Второе приключение произошло с женщиной, собирающей малину. По раскорчевкам, вдоль просек и трасс густые заросли малинника. Насобирала женщина почти полное пластмассовое ведерко ягоды, идти домой собралась, да встретилась носом к носу с хозяином тайги, а значит, и этого малинника. Он объедал ягоду со своей лесной стороны.

Ягодница от страха онемела, села на мох. Закрыла лицо правой рукой, левой мертво за дужку ведра держит. Подошел сластена, обнюхал ни живую ни мертвую сборщицу, принялся за даровое угощение. Ведерко скоренько опустело. Пришла в себя женщина — ни медведя, ни ягоды. Можно было бы все это за сон принять, да на ведерной дужке черные шерстинки остались.

Месяца два заикалась баба и лечилась от нервного потрясения.

Оленье месторождение по числу медвежьих визитов держит первенство. Слесарь, обслуживающий буровую, нес ночное дежурство на насосно-компрессорной станции. Михайло Иваныч ввалился в дверь по-хозяйски. Встал на дыбы, удивленно рассматривая диковинное оборудование, которое, как ни странно, ревело сильнее его.

С легкостью серны рабочий забрался на резервуар, нажал на ручной клапан для сброса воздуха. Раздался оглушительный шум, принудивший ночного гостя убраться восвояси.
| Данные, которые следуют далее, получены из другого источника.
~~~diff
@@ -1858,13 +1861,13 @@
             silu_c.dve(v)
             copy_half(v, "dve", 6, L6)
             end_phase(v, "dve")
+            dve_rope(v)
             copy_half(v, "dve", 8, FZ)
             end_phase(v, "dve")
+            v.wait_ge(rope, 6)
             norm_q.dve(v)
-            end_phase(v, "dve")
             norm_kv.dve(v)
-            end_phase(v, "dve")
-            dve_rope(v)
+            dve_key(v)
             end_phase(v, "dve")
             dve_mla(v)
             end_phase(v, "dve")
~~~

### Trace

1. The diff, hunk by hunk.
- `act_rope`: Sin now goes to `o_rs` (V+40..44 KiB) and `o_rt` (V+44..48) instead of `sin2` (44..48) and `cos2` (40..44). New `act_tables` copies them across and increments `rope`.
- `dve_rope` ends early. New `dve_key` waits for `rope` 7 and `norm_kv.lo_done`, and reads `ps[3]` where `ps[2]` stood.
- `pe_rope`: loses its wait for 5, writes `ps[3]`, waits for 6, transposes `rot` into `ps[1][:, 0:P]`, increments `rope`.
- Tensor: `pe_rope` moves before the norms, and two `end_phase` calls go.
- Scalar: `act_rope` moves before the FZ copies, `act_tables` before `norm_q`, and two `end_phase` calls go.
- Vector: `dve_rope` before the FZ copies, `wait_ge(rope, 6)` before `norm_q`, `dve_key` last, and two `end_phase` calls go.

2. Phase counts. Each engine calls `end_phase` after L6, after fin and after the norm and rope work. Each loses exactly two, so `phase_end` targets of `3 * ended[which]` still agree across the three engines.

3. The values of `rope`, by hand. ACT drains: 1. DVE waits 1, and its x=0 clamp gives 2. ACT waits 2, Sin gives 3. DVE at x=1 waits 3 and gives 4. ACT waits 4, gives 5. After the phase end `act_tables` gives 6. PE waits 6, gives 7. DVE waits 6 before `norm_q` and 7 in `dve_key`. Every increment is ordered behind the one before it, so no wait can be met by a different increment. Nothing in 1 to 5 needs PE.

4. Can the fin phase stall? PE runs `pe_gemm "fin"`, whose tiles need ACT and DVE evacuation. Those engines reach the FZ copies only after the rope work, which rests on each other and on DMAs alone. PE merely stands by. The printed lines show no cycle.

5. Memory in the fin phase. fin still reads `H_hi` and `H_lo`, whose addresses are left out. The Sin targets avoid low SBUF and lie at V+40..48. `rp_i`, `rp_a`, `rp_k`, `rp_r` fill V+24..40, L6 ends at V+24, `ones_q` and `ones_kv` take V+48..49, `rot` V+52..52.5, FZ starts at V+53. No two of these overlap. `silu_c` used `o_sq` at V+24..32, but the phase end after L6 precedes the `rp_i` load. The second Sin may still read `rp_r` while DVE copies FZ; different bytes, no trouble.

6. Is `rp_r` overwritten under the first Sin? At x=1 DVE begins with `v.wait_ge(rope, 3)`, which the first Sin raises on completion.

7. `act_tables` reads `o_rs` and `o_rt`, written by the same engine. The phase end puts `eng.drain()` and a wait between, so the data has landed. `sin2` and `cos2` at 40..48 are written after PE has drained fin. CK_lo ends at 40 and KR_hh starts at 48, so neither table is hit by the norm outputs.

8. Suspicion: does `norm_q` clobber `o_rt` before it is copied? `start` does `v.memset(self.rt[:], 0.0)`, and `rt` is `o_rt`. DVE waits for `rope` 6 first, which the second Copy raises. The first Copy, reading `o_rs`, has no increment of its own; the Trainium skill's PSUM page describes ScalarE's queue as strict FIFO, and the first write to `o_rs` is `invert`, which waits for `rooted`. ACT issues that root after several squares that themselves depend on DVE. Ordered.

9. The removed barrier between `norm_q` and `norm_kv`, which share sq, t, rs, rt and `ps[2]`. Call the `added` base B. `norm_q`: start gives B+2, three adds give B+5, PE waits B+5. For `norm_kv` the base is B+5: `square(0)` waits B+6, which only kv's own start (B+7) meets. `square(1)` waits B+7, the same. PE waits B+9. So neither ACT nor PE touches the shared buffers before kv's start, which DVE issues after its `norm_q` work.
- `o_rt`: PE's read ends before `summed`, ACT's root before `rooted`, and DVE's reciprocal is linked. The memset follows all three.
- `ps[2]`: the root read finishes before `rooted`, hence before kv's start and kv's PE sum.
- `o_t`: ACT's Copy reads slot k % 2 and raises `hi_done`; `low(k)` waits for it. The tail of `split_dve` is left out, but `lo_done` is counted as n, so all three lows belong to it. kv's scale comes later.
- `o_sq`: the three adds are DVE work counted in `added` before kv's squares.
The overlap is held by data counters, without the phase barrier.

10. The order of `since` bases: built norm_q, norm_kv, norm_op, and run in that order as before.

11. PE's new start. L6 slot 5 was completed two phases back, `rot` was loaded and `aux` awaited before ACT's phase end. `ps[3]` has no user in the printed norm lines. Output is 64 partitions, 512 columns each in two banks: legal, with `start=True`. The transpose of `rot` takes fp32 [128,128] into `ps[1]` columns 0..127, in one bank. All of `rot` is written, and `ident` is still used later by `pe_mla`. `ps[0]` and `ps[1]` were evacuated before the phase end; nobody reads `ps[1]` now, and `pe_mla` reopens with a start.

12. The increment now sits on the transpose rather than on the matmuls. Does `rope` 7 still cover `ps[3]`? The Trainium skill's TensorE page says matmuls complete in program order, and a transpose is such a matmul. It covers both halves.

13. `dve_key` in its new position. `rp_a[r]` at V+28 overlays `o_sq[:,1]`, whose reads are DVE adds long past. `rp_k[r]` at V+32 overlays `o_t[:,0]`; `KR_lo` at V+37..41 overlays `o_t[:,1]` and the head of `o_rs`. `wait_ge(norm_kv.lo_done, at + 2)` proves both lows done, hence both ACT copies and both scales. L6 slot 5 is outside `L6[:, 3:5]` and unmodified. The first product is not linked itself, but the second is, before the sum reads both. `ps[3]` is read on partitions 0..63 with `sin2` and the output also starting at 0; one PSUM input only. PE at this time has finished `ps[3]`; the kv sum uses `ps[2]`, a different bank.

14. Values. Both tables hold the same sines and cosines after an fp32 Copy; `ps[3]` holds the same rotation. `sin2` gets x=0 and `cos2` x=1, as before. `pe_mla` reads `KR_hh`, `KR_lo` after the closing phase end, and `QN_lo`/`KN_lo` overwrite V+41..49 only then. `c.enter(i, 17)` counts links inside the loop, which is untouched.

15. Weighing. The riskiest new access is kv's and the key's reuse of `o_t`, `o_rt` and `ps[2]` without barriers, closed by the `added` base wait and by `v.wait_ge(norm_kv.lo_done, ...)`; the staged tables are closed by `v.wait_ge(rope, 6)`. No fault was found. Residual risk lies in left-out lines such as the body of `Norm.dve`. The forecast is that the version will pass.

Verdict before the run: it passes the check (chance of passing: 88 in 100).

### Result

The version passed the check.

В Катыльге от прежнего большого поселения осталось несколько изб. Имеется метеостанция. Улицы «балковые» и «вагончиковые». Разгрузочные причалы. База производственно-технологического обслуживания и комплектации оборудованием.

В балках и вагончиках, естественно, проживает молодой рабочий класс.

Делая ночной обход владений, медведь забрел и в Катыльгу. Подошел к балку, почесался об угол. Парень, вышедший с полминуты назад по своему делу, увидав пришельца, с испугу вполз в узкий собачий лаз под полом балка. Если бы ночной визитер, просунув лапу, захотел вытащить на белый свет скрывшегося человека, то он бы, пожалуй, только оторвал ногу — так туго «запыжил» себя находчивый малый между землей и полом. Так туго, что часом позже пришлось подгонять автокран и приподнимать балок.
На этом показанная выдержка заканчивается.